Your objective => Retype the whole listing below, character for character.
══════════════════════════════
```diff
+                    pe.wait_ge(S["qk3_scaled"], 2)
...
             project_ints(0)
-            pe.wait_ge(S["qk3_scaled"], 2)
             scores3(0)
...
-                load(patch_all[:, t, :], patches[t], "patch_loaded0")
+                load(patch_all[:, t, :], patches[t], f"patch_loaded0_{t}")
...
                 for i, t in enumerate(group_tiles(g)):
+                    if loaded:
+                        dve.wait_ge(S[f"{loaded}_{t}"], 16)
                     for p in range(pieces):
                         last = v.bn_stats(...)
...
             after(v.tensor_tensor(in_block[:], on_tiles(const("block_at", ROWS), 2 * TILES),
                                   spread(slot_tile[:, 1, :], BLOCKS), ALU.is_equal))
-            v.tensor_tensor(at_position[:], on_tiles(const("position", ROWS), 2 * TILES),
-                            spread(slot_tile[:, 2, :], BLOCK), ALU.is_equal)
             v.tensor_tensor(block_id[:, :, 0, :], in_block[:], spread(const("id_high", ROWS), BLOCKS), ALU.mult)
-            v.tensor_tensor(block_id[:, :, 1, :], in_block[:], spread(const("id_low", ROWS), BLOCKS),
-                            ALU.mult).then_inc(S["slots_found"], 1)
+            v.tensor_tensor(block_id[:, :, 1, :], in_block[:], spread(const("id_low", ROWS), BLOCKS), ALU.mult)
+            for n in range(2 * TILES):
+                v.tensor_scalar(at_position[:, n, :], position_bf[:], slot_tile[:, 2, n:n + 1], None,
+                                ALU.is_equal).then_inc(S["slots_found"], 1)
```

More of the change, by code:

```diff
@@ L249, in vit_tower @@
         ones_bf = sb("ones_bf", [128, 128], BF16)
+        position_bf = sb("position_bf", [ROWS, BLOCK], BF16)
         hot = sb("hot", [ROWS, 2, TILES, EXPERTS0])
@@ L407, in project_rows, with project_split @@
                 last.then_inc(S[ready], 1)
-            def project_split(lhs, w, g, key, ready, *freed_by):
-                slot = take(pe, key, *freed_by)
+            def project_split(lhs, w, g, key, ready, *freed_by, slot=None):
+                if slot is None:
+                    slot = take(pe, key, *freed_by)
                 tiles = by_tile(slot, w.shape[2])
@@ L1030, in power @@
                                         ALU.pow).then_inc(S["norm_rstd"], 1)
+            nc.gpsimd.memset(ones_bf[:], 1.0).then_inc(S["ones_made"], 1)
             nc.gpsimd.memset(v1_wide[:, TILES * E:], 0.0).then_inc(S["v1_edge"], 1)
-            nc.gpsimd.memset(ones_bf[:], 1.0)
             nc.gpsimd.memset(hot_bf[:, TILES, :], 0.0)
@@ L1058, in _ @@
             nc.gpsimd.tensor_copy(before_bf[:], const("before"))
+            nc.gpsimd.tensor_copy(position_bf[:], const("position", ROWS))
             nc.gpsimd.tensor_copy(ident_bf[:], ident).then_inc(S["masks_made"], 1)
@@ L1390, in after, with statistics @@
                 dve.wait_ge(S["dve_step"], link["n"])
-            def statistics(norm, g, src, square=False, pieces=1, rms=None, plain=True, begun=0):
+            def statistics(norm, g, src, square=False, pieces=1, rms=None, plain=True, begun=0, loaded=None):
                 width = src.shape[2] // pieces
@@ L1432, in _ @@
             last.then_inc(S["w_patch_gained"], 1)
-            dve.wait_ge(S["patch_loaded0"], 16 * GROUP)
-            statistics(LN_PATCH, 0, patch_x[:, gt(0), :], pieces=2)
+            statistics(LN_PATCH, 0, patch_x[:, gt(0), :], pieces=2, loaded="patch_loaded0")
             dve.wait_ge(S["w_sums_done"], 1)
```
══════════════════════════════
Solution for this exercise =>
```diff
+                    pe.wait_ge(S["qk3_scaled"], 2)
...
             project_ints(0)
-            pe.wait_ge(S["qk3_scaled"], 2)
             scores3(0)
...
-                load(patch_all[:, t, :], patches[t], "patch_loaded0")
+                load(patch_all[:, t, :], patches[t], f"patch_loaded0_{t}")
...
                 for i, t in enumerate(group_tiles(g)):
+                    if loaded:
+                        dve.wait_ge(S[f"{loaded}_{t}"], 16)
                     for p in range(pieces):
                         last = v.bn_stats(...)
...
             after(v.tensor_tensor(in_block[:], on_tiles(const("block_at", ROWS), 2 * TILES),
                                   spread(slot_tile[:, 1, :], BLOCKS), ALU.is_equal))
-            v.tensor_tensor(at_position[:], on_tiles(const("position", ROWS), 2 * TILES),
-                            spread(slot_tile[:, 2, :], BLOCK), ALU.is_equal)
             v.tensor_tensor(block_id[:, :, 0, :], in_block[:], spread(const("id_high", ROWS), BLOCKS), ALU.mult)
-            v.tensor_tensor(block_id[:, :, 1, :], in_block[:], spread(const("id_low", ROWS), BLOCKS),
-                            ALU.mult).then_inc(S["slots_found"], 1)
+            v.tensor_tensor(block_id[:, :, 1, :], in_block[:], spread(const("id_low", ROWS), BLOCKS), ALU.mult)
+            for n in range(2 * TILES):
+                v.tensor_scalar(at_position[:, n, :], position_bf[:], slot_tile[:, 2, n:n + 1], None,
+                                ALU.is_equal).then_inc(S["slots_found"], 1)
```

More of the change, by code:

```diff
@@ L249, in vit_tower @@
         ones_bf = sb("ones_bf", [128, 128], BF16)
+        position_bf = sb("position_bf", [ROWS, BLOCK], BF16)
         hot = sb("hot", [ROWS, 2, TILES, EXPERTS0])
@@ L407, in project_rows, with project_split @@
                 last.then_inc(S[ready], 1)
-            def project_split(lhs, w, g, key, ready, *freed_by):
-                slot = take(pe, key, *freed_by)
+            def project_split(lhs, w, g, key, ready, *freed_by, slot=None):
+                if slot is None:
+                    slot = take(pe, key, *freed_by)
                 tiles = by_tile(slot, w.shape[2])
@@ L1030, in power @@
                                         ALU.pow).then_inc(S["norm_rstd"], 1)
+            nc.gpsimd.memset(ones_bf[:], 1.0).then_inc(S["ones_made"], 1)
             nc.gpsimd.memset(v1_wide[:, TILES * E:], 0.0).then_inc(S["v1_edge"], 1)
-            nc.gpsimd.memset(ones_bf[:], 1.0)
             nc.gpsimd.memset(hot_bf[:, TILES, :], 0.0)
@@ L1058, in _ @@
             nc.gpsimd.tensor_copy(before_bf[:], const("before"))
+            nc.gpsimd.tensor_copy(position_bf[:], const("position", ROWS))
             nc.gpsimd.tensor_copy(ident_bf[:], ident).then_inc(S["masks_made"], 1)
@@ L1390, in after, with statistics @@
                 dve.wait_ge(S["dve_step"], link["n"])
-            def statistics(norm, g, src, square=False, pieces=1, rms=None, plain=True, begun=0):
+            def statistics(norm, g, src, square=False, pieces=1, rms=None, plain=True, begun=0, loaded=None):
                 width = src.shape[2] // pieces
@@ L1432, in _ @@
             last.then_inc(S["w_patch_gained"], 1)
-            dve.wait_ge(S["patch_loaded0"], 16 * GROUP)
-            statistics(LN_PATCH, 0, patch_x[:, gt(0), :], pieces=2)
+            statistics(LN_PATCH, 0, patch_x[:, gt(0), :], pieces=2, loaded="patch_loaded0")
             dve.wait_ge(S["w_sums_done"], 1)
```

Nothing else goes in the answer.